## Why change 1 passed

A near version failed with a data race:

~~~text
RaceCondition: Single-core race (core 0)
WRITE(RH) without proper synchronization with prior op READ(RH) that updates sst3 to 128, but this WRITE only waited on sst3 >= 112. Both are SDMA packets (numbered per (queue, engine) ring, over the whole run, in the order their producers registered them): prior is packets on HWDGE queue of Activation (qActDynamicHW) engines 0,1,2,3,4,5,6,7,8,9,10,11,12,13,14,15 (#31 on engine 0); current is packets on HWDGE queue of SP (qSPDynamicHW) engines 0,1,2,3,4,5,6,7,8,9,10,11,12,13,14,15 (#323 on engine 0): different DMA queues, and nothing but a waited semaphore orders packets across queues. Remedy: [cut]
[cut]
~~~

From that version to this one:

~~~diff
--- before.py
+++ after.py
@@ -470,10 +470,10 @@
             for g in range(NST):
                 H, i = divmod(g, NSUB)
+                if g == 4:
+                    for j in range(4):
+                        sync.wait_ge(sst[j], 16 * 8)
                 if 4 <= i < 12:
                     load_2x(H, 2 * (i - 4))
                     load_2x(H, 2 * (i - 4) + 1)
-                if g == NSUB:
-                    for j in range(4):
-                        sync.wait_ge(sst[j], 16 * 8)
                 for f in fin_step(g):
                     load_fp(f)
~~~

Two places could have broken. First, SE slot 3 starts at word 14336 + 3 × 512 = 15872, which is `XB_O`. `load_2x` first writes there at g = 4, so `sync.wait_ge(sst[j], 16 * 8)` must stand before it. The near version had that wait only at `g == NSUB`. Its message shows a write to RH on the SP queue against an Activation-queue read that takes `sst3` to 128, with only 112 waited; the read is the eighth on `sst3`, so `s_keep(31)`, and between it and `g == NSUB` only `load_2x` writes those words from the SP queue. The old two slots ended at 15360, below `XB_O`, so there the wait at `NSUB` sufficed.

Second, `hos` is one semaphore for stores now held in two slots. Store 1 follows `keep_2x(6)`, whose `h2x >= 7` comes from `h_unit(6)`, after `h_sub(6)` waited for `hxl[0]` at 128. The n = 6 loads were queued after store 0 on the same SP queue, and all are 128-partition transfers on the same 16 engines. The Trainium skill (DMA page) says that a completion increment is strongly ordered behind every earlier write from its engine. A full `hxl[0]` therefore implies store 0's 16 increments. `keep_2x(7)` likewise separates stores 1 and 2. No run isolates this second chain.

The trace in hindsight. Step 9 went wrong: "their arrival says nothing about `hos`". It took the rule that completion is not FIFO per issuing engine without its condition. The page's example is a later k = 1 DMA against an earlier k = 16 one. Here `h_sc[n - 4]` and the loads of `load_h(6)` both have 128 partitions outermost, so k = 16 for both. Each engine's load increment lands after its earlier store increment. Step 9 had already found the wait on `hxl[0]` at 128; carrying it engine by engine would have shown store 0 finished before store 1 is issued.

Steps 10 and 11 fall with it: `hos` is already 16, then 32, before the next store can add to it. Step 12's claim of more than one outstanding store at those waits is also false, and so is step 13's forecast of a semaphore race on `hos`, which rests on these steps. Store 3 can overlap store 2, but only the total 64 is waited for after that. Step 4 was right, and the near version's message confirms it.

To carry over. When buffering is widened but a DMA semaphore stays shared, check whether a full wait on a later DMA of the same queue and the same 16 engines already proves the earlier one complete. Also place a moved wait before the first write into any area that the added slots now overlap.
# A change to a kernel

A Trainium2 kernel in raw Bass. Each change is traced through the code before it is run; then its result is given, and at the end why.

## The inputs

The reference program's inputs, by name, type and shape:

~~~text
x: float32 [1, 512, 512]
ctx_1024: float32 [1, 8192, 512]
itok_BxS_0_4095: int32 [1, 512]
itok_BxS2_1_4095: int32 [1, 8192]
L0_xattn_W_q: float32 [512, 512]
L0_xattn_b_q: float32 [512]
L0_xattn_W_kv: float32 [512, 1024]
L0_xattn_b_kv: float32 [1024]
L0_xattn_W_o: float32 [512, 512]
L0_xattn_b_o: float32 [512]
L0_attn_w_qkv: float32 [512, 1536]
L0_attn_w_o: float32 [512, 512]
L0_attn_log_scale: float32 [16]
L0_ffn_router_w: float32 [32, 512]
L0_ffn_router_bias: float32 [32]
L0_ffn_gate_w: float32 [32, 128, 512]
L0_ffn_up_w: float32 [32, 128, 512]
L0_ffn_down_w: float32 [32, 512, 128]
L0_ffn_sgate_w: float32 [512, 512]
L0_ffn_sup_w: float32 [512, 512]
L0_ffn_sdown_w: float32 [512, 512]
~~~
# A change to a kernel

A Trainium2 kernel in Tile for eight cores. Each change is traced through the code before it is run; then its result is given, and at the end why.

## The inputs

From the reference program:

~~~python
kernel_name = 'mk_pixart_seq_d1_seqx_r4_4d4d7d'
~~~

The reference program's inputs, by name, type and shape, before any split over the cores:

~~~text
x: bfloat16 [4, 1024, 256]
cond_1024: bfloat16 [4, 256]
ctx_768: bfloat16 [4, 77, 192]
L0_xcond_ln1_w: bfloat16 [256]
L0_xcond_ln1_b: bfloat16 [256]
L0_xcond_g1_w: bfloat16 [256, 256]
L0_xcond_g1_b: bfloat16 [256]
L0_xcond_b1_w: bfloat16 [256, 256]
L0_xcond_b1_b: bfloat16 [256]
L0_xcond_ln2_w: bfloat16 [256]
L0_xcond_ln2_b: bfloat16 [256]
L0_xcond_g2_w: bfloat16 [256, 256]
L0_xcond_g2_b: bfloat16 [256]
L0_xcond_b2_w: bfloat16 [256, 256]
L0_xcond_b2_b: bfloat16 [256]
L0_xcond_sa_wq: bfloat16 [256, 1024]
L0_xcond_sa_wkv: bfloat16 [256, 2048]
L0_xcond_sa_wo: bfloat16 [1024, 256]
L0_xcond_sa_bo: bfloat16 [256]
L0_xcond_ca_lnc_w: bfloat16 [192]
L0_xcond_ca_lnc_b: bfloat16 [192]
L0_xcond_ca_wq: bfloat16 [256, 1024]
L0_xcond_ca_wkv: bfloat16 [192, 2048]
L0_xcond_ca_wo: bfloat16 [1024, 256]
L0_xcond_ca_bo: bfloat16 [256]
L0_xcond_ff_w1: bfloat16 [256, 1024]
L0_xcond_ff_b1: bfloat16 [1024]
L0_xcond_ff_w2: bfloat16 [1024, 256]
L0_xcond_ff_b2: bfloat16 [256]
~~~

* * * * *

PROBLEM REQUIREMENTS: Check each line above for the string "type" and return those that contain it.

TASK SOLUTION:
The reference program's inputs, by name, type and shape:
The reference program's inputs, by name, type and shape, before any split over the cores:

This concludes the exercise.